Jakarta, Aktual.com — Direktur Eksekutif Energy Watch Indonesia (EWI), Ferdinand Hutahaeah Mengatakan, kebijakan Menteri ESDM, Sudirman Said melakukan pungutan dana untuk ketahanan energi pada penurunan harga BBM sangat kontroversial, lantaran tidak didasari oleh dasar hukum yang jelas.
“Pungutan dana ketahanan energi memang menjadi kontroversi di masyarakat karena tidak didasari oleh dasar hukum yang jelas, mekanisme yang tidak jelas dan peruntukan dana yang tidak jelas juga,” ujar Ferdinand Hutahean dalam pesan singkat kepada Aktual, di Jakarta, Senin (28/12).

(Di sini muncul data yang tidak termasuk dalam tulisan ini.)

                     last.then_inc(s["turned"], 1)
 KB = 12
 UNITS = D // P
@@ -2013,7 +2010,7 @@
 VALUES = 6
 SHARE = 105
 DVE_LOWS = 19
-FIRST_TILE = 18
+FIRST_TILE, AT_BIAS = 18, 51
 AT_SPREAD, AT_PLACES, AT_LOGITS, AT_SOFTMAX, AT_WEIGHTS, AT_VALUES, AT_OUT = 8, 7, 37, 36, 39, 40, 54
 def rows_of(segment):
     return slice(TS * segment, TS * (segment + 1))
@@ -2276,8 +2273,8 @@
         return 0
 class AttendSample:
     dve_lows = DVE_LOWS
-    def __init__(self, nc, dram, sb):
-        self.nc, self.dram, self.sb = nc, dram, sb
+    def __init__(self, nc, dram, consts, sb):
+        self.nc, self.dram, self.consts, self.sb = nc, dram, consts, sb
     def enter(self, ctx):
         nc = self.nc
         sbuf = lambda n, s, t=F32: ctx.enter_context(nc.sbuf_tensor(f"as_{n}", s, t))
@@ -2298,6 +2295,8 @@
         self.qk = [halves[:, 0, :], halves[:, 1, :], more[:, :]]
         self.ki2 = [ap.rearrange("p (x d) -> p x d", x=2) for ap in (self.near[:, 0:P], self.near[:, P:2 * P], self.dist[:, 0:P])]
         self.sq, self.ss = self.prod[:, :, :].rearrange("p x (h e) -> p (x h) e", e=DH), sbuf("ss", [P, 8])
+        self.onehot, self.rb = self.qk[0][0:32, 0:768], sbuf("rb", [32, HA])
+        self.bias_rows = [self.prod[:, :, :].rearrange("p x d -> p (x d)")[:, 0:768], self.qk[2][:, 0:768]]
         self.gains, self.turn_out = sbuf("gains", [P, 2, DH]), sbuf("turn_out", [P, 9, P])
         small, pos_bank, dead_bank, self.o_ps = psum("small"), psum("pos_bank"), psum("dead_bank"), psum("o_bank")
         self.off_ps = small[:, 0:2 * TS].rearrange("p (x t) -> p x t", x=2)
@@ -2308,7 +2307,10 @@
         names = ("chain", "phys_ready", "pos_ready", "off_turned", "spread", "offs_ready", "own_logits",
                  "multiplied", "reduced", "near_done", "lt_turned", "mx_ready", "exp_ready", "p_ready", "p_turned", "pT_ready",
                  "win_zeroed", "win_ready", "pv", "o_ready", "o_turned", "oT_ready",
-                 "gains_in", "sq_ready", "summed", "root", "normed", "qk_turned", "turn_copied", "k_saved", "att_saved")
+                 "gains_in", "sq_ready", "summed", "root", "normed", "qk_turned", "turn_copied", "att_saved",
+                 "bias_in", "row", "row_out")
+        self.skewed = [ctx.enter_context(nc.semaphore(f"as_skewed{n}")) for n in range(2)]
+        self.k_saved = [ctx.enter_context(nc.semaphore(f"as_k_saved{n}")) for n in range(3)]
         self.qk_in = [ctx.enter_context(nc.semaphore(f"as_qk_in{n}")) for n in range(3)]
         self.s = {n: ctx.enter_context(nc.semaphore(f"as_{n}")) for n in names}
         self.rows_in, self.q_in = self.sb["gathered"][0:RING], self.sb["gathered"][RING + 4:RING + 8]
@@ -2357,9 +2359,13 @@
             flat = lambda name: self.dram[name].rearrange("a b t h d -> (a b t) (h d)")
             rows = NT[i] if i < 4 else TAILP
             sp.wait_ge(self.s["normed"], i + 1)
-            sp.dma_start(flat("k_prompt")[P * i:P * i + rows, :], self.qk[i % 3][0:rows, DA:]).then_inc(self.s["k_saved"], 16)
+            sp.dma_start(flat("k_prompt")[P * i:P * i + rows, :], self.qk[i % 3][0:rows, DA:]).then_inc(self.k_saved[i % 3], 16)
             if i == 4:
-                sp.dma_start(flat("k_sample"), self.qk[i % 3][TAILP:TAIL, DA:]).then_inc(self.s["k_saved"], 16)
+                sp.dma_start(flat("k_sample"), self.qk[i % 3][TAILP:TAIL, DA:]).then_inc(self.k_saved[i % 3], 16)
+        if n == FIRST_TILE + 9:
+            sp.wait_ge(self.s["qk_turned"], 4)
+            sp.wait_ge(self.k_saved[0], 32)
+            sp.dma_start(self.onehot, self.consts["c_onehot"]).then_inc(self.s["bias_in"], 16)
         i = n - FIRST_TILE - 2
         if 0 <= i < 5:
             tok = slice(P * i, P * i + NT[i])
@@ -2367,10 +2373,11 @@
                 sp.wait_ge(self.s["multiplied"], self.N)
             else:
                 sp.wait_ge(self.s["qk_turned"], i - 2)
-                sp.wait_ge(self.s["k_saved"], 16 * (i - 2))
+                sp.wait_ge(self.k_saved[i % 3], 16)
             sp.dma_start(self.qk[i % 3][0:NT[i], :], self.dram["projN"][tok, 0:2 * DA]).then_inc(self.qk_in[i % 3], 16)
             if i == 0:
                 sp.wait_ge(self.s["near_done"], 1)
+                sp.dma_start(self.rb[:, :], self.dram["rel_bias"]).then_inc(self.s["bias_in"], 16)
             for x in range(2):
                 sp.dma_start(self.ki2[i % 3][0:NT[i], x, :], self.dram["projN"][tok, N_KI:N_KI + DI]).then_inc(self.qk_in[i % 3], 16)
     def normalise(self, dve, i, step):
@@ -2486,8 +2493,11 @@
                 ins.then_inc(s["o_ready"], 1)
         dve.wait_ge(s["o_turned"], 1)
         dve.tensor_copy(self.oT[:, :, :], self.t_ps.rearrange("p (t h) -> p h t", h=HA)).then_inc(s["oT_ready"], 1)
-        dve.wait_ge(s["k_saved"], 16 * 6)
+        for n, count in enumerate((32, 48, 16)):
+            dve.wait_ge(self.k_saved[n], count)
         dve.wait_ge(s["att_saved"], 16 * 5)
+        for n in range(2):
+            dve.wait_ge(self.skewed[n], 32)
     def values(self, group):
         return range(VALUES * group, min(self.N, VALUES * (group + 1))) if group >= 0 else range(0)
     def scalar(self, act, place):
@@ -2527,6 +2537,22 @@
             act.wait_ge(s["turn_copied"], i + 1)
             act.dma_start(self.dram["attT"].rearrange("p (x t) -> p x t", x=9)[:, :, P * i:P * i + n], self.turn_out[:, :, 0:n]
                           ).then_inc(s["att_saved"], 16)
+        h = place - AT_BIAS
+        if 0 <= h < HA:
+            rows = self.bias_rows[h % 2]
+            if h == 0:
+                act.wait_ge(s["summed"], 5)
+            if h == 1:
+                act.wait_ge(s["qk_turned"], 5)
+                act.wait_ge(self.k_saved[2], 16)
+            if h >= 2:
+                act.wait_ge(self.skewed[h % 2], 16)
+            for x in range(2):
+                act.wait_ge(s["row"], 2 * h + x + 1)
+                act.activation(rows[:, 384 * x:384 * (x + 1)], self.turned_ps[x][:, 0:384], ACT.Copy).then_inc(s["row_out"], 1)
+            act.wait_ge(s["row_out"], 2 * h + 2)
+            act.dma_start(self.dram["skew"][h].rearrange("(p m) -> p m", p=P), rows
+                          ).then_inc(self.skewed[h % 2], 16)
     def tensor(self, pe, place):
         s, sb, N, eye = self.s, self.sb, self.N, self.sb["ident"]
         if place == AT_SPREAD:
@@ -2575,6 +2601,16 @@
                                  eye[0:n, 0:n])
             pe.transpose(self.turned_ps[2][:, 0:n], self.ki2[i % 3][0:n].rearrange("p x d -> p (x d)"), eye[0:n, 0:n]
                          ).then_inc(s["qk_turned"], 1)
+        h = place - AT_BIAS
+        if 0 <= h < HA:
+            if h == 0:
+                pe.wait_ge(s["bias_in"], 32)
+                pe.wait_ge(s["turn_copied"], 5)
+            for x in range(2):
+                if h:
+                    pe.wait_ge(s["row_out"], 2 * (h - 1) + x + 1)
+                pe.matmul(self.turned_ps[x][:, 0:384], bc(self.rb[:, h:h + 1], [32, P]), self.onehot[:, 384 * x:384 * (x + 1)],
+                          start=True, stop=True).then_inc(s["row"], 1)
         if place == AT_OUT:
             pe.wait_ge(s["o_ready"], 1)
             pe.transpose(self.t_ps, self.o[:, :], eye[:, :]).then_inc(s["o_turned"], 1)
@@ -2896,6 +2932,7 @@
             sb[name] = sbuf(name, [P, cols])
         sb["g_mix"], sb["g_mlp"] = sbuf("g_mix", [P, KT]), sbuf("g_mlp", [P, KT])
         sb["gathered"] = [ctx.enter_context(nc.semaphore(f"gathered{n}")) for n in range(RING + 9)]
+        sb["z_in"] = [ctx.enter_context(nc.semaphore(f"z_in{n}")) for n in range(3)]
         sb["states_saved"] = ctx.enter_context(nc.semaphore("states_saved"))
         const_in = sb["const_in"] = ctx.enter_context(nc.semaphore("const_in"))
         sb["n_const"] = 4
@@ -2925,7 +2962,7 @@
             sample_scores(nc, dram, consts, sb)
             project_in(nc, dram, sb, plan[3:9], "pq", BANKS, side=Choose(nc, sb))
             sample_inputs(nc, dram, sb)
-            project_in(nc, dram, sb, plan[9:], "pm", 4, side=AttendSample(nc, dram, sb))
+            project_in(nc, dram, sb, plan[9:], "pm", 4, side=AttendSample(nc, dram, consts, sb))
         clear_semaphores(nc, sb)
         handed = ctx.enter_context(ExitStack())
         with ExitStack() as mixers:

Menurutnya, substansi dari pungutan itu bertujuan baik dalam upaya serius untuk membangun dan membangkitkan energi baru terbarukan, namun lanjutnya, harus dilakukan dengan cara yang tepat dan benar.
“Semua ini harus jelas mekanismenya dan dasar hukumnya. Mestinya namanya pungutan harus diatur oleh Undang-undang,” tegasnya.
Maka dirinyha meminta pemerintah mengklarifikasi ke publik tentang dana ini, apakah dana ini merupakan pungutan atau menjadi bagian extra margin pertamina. Jika kebijakan itu berupa pungutan, maka harus ada UU nya dan harus segera dibahas didalam UU APBNP, papar Ferdinand
“Kita menyarankan agar pemerintah mengklarifikasi dan menjelaskan secara rinci tentang dana ini karena berpotensi menjadi masalah dan digugat publik secara class action,” pungkasnya.
Sebelumnya sebagaimana diberitakan bahwa Menteri ESDM, Sudirman Said telah mengumumkan adanya pungutan dana untuk ketahanan energi pada penurunan harga BBM jenis Premium dan Solar.
Harga awal Premium Rp7.300 turun menjadi Rp6.950/liter, namun karena ada pungutan dana ketahanan energi Rp200/liter, maka harga Premium menjadi Rp7.150/liter.
Sedangkan untuk harga solar dari Rp6.700 menjadi Rp5.650/liter, dari angka tersebut sudah termasuk subsidi Rp1.000/liter, kemudia ditambah dana ketahanan energi Rp300/liter sehingga menjadi Rp5.950/liter.